» **Stored items**
+++
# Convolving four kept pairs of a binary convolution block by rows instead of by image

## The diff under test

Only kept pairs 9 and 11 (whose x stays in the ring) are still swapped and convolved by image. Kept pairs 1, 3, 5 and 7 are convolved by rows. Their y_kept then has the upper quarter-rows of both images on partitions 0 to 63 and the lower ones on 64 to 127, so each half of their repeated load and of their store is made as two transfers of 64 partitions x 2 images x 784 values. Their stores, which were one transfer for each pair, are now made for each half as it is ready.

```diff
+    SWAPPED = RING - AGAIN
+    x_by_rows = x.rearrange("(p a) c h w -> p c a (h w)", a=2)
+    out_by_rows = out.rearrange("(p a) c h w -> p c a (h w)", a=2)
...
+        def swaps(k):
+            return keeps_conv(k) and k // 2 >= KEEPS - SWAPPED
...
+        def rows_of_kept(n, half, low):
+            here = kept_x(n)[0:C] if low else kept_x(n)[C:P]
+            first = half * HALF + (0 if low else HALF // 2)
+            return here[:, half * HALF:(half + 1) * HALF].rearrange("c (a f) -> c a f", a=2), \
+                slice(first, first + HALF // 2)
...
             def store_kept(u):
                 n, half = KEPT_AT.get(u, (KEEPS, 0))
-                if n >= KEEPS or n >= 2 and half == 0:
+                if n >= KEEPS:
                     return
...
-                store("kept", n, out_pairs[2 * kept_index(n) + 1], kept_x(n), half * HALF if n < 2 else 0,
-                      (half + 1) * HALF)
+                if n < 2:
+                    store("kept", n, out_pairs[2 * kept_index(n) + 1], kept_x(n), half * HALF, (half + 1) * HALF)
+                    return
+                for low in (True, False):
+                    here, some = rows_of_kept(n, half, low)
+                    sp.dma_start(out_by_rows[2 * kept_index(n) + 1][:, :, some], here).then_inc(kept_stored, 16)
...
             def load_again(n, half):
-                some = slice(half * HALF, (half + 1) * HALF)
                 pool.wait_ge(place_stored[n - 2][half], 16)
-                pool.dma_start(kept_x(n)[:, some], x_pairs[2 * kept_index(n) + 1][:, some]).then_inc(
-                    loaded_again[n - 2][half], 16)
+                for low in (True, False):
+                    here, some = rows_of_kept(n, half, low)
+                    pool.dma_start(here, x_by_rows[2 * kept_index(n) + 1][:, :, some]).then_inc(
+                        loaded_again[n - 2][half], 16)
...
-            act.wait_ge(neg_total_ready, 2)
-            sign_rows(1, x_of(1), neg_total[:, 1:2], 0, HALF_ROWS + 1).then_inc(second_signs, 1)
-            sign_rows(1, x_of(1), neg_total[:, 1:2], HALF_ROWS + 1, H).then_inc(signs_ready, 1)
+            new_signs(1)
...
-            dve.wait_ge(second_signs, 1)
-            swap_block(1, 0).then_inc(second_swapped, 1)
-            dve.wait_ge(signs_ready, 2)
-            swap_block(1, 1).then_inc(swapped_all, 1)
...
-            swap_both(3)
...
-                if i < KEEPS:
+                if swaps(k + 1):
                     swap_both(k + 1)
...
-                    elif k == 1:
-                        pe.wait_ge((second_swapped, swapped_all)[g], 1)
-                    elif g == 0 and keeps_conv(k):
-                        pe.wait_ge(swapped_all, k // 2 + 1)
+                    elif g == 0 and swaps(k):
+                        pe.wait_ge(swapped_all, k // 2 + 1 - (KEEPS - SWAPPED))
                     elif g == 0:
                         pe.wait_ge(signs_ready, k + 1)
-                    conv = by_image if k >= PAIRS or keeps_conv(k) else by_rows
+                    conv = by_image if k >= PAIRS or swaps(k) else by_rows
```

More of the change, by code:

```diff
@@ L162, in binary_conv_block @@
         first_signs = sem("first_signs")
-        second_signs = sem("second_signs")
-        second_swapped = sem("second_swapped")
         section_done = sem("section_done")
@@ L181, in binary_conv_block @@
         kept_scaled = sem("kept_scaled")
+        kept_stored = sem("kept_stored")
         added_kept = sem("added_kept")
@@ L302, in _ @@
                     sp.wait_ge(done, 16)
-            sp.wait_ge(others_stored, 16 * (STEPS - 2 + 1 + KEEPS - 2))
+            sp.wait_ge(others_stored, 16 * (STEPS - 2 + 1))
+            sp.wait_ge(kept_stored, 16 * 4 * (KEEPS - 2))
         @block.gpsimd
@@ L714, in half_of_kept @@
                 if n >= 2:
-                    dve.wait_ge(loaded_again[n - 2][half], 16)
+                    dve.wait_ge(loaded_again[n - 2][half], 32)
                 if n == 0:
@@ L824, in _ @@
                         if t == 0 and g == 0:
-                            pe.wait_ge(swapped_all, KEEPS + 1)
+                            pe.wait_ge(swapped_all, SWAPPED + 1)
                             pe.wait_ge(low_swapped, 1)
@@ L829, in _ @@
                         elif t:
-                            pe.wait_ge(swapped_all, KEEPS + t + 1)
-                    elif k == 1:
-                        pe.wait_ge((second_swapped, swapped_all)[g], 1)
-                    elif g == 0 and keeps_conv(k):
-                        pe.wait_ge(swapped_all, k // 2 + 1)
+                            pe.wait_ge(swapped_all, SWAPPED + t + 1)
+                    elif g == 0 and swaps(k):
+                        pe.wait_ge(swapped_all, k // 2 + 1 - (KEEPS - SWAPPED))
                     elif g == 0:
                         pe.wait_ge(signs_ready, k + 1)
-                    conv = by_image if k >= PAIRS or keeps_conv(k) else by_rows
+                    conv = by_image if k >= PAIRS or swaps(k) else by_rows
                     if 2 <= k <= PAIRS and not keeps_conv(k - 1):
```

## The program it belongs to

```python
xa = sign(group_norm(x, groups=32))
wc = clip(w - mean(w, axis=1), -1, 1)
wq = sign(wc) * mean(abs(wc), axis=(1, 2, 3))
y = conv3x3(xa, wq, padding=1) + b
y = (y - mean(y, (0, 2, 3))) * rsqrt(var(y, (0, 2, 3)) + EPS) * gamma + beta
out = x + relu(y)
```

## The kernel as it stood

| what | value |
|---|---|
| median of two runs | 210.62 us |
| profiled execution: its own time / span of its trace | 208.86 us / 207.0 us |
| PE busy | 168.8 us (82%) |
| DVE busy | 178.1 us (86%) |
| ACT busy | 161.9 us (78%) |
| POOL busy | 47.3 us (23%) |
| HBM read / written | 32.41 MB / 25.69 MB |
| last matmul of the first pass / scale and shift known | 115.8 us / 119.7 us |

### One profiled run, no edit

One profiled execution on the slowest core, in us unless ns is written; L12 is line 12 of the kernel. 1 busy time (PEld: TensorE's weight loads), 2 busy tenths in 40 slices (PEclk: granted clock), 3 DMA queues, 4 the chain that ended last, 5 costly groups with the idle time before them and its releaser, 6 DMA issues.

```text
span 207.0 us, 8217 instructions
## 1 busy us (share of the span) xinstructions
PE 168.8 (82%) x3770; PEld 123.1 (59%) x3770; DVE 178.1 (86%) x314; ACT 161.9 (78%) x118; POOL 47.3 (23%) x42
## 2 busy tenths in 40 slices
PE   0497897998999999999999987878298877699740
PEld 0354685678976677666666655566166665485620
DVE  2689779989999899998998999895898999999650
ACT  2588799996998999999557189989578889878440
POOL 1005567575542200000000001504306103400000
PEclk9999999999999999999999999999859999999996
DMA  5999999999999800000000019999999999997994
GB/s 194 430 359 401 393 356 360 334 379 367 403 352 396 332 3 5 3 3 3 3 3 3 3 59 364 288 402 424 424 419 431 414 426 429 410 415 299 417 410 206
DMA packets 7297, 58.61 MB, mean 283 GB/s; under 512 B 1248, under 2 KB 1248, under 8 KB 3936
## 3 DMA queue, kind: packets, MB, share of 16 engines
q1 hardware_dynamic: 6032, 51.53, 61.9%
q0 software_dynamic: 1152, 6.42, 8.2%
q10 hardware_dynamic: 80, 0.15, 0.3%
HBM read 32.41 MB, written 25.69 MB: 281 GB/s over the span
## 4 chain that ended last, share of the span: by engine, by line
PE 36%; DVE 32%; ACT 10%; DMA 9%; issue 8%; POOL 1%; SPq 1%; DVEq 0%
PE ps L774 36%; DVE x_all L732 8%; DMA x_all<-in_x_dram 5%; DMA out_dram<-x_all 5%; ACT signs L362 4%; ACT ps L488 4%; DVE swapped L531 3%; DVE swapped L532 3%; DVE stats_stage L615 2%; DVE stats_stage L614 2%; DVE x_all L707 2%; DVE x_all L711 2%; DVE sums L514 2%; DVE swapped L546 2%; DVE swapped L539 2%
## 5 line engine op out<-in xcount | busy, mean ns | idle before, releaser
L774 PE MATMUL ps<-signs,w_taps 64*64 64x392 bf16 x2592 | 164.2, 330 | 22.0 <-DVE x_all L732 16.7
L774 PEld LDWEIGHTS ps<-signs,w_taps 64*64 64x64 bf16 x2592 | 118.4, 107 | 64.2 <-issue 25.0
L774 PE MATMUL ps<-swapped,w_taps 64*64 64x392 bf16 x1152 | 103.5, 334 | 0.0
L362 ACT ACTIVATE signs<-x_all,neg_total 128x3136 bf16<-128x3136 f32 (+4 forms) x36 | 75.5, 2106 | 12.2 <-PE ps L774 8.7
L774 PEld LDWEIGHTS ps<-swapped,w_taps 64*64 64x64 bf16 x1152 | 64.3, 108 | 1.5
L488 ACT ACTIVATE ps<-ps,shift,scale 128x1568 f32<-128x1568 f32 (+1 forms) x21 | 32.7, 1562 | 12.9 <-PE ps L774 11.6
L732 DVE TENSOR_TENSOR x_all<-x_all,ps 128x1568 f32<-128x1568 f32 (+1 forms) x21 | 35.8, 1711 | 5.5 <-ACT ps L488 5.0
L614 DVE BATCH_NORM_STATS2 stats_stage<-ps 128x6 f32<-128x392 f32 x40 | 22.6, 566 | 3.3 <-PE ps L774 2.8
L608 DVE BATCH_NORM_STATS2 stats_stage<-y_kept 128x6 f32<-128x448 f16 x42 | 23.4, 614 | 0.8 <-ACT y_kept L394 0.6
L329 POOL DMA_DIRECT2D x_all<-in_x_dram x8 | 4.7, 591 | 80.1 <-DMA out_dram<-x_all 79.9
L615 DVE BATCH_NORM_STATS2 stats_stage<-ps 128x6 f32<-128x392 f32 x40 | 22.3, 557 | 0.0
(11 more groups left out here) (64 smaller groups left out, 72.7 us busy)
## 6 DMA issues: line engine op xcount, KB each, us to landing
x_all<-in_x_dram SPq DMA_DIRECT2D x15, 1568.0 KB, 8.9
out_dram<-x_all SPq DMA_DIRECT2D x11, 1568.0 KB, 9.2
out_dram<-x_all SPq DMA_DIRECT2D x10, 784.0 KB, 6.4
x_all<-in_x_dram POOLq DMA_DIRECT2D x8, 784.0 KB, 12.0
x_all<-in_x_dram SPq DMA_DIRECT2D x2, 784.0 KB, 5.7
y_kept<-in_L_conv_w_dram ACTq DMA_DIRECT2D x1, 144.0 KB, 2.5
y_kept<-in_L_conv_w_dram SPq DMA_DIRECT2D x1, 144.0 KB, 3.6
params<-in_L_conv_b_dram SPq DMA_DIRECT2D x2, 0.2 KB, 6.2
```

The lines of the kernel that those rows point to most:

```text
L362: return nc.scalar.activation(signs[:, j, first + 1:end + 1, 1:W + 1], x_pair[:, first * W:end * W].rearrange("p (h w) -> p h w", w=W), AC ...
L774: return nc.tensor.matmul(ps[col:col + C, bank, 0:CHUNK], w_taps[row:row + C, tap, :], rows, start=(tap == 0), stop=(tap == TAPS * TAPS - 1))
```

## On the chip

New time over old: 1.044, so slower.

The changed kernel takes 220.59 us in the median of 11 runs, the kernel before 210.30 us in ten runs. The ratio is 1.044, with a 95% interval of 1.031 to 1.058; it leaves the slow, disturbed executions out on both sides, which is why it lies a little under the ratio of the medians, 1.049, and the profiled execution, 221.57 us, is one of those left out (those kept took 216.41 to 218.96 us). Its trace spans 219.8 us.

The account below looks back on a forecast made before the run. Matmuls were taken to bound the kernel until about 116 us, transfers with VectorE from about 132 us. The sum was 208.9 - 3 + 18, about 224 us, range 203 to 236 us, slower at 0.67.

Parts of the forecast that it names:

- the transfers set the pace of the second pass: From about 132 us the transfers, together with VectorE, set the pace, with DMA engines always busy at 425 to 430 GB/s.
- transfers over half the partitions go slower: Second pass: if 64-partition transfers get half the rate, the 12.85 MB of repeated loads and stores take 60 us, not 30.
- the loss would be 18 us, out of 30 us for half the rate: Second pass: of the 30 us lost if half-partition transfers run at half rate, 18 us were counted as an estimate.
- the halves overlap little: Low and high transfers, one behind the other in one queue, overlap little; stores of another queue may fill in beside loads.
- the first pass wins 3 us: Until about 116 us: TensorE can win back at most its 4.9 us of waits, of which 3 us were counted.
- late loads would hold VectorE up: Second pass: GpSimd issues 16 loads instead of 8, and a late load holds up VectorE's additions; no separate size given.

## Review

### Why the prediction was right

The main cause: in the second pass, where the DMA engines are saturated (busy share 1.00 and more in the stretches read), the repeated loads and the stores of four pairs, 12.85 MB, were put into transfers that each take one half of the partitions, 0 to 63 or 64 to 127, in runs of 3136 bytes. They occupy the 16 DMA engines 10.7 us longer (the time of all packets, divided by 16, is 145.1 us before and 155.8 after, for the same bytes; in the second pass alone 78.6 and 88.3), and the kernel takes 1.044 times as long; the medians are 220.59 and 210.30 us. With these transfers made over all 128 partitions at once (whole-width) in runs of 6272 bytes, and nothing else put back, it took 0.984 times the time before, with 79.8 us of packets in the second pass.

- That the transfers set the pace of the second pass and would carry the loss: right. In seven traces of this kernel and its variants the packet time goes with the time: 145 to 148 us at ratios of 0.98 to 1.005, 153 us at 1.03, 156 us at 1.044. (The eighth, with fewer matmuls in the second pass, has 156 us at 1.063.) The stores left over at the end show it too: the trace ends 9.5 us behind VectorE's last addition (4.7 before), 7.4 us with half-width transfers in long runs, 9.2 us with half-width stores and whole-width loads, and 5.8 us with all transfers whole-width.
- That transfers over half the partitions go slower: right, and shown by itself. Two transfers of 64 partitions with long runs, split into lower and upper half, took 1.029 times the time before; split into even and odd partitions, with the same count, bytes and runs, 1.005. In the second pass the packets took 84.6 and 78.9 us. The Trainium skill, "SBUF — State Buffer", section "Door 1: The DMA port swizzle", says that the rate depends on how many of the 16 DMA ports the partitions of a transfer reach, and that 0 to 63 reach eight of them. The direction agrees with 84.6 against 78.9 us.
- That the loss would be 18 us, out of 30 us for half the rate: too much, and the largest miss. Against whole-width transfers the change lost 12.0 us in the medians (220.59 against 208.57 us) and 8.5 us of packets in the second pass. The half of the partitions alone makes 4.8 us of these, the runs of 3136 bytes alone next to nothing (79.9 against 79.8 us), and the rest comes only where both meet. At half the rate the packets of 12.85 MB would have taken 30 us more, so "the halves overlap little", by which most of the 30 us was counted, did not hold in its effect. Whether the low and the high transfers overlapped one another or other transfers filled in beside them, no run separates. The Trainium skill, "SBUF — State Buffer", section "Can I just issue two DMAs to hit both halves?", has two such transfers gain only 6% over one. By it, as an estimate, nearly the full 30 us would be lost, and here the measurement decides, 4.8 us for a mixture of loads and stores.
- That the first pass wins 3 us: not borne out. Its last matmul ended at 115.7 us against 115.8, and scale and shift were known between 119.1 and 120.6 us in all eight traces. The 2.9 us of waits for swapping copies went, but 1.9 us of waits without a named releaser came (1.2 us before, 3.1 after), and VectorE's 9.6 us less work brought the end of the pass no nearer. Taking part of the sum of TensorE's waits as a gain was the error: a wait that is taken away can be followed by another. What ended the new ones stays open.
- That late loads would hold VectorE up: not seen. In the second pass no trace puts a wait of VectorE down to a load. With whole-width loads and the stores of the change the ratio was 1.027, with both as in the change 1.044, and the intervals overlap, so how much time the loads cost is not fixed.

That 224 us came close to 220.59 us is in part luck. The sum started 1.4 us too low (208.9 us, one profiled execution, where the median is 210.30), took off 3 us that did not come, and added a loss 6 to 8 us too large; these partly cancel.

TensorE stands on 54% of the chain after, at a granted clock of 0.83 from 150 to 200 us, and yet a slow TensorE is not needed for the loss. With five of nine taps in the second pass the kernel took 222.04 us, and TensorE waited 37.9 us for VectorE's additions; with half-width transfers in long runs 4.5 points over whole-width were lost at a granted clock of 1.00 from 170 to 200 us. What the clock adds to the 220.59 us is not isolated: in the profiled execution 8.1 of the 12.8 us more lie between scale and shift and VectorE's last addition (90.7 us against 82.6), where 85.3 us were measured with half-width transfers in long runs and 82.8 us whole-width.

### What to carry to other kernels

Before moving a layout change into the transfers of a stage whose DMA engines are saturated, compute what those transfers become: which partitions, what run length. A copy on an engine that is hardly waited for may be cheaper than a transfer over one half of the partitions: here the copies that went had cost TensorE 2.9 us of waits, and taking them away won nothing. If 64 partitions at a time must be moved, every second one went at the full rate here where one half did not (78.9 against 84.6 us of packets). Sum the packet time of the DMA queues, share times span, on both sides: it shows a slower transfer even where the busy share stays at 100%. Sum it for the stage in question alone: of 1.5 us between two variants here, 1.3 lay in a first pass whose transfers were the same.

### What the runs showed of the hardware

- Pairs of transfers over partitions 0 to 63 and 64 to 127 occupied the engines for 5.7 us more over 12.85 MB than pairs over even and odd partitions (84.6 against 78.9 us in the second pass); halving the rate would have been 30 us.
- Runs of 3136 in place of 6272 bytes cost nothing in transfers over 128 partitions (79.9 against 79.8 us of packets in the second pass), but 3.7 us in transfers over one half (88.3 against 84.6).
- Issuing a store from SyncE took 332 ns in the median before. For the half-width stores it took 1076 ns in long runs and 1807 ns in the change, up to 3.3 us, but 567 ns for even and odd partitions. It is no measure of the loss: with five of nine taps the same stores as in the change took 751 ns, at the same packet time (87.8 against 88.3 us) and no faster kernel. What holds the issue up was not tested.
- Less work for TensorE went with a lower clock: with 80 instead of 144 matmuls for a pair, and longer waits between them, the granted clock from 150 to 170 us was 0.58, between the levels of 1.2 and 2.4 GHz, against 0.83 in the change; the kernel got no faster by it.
+++
Scan the data above and state how many of its lines contain the string "xcount", with no other content.

2